BASHIRI is an approach to infer failure oracles from a small test suite automatically.
Program fixes must preserve passing tests while fixing failing ones. Validating these properties requires test oracles that distinguish passing from failing runs.
We introduce BASHIRI, an approach that learns failure oracles from test suites with labeled outcomes using execution features. BASHIRI leverages execution-feature-driven debugging to collect program execution features and trains interpretable models as testing oracles.
Our evaluation shows that BASHIRI predicts test outcomes with 95% accuracy, effectively identifying failing runs.
BASHIRI is available as an open-source tool at https://github.com/smythi93/bashiri
A demonstration video is available at https://youtu.be/D2mJkCtSXtM
To install BASHIRI and its dependencies, run the following command:
python -m pip install .For BASHIRI, you need to instrument your subject.
instrument("middle.py", "tmp.py", "middle.json")Next, you need some tests to execute and collect their event traces.
We provide two collectors, one for unit tests and one for input to the program.
However, implementing another collector by inheriting the base class EventCollector and implementing its collect() method is an option.
To employ the collector, use it like this:
oracle = Bashiri(
"middle.py",
(passing, failing),
access="tmp.py",
mapping="middle.json",
work_dir=".",
)
oracle.learn()Now, we can leverage the collector, handle, and oracle to identify the result of an unseen execution/test case with high accuracy.

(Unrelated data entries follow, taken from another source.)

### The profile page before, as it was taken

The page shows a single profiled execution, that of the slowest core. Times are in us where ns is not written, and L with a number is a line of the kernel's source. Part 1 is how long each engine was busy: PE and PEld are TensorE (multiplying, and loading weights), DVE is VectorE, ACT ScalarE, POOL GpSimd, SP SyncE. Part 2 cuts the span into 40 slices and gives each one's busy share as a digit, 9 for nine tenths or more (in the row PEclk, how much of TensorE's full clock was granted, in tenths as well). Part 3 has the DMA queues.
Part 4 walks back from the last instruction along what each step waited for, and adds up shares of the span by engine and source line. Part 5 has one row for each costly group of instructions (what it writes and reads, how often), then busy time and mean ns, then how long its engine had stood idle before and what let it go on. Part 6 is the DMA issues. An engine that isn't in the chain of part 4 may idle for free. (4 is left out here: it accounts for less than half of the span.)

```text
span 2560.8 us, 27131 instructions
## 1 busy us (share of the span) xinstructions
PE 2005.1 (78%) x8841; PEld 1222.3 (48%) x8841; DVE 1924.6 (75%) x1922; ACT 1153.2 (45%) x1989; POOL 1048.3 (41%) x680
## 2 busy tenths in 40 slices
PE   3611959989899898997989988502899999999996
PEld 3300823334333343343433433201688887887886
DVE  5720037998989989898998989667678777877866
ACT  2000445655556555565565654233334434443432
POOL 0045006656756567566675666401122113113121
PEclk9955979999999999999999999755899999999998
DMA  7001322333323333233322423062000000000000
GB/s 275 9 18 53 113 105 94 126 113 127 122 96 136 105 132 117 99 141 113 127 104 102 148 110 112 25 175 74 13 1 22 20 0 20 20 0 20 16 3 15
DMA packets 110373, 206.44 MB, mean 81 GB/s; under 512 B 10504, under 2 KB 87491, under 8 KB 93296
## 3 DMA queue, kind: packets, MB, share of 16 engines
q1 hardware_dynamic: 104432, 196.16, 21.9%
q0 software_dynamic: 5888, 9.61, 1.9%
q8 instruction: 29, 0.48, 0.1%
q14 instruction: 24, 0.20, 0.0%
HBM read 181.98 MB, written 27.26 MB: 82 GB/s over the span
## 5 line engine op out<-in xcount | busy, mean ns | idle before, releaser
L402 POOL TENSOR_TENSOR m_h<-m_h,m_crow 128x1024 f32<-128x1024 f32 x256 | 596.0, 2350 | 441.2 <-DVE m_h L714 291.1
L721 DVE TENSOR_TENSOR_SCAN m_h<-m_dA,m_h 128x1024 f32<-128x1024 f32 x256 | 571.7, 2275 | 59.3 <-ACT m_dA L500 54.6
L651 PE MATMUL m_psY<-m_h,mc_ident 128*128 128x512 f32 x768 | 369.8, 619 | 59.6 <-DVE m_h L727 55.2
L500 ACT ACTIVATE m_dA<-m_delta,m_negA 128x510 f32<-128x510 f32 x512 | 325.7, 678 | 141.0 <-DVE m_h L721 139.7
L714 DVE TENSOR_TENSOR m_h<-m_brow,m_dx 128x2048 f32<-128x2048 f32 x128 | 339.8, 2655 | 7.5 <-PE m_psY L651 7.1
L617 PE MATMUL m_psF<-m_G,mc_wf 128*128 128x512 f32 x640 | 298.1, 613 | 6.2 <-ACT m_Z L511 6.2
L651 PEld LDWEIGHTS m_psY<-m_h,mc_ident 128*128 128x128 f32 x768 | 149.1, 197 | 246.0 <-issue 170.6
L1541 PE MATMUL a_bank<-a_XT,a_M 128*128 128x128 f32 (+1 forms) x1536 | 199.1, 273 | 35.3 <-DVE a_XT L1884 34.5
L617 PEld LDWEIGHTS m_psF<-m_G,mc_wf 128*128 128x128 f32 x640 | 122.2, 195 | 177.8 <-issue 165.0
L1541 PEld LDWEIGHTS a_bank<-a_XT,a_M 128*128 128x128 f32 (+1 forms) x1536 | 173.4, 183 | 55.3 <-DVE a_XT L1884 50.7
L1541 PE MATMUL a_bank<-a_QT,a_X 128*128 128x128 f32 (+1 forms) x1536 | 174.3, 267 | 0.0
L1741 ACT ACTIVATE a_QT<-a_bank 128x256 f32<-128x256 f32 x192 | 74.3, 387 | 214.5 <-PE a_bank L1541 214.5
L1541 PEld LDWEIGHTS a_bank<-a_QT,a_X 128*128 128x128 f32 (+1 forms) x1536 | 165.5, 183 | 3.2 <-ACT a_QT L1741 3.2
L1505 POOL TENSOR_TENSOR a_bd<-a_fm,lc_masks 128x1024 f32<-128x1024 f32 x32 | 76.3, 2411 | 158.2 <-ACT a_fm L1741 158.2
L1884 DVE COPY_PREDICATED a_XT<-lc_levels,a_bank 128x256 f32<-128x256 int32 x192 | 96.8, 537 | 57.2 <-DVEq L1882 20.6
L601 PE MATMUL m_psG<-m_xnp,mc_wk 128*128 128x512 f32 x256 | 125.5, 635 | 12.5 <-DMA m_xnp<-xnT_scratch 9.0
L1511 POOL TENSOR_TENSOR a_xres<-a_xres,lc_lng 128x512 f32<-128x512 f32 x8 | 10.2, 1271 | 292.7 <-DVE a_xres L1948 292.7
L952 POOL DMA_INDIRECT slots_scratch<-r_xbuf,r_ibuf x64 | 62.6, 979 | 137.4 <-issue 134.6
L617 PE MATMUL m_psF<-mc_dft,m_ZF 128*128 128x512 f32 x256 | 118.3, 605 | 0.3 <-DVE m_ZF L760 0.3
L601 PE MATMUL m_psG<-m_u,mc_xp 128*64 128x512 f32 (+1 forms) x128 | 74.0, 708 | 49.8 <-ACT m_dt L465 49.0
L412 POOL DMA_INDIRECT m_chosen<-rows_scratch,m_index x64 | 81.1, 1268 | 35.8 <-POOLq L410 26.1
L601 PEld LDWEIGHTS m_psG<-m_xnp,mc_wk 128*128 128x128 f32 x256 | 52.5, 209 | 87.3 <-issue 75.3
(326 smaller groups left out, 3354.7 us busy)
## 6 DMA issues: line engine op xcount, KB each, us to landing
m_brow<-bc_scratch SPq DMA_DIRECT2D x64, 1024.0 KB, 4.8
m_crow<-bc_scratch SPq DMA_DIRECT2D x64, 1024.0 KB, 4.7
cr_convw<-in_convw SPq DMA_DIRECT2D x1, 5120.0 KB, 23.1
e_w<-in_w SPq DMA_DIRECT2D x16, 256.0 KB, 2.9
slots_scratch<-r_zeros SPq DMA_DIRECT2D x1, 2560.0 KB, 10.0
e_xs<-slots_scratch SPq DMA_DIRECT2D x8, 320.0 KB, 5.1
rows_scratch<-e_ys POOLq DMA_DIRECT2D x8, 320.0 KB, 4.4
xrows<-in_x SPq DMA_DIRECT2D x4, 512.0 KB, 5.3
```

result = oracle.predict(unseen_test)The mapping approach infers connections between the events if different versions of a program, e.g., a faulty and a fixed version. This mapping allows to continuously apply the learned oracles.
patch = PatchTranslator.build_t4p_translator(project)
creator = MappingCreator(mapping_bug)
mapping = creator.create(mapping_fix, patch)
translation_mapping = EventMapping(
mapping_bug.mapping,
translation=mapping.get_translation(),
alternative_mapping=mapping_fix.mapping,
)We have additionally implemented a mechanism to incorporate a human oracle to enrich insufficient test sets in the HumanOracleRefinement class.
seeds = {i: s, for i, s in enumerate(passing + failing)}
refinement = HumanOracleRefinement(oracle, seeds, collector)
refinement.run()We have provided a short example in the example.ipynb notebook.
This notebook demonstrates how to use BASHIRI with a simple example, including instrumentation, test collection, and oracle learning.
This project is licensed under the MIT License - see the LICENSE file for details.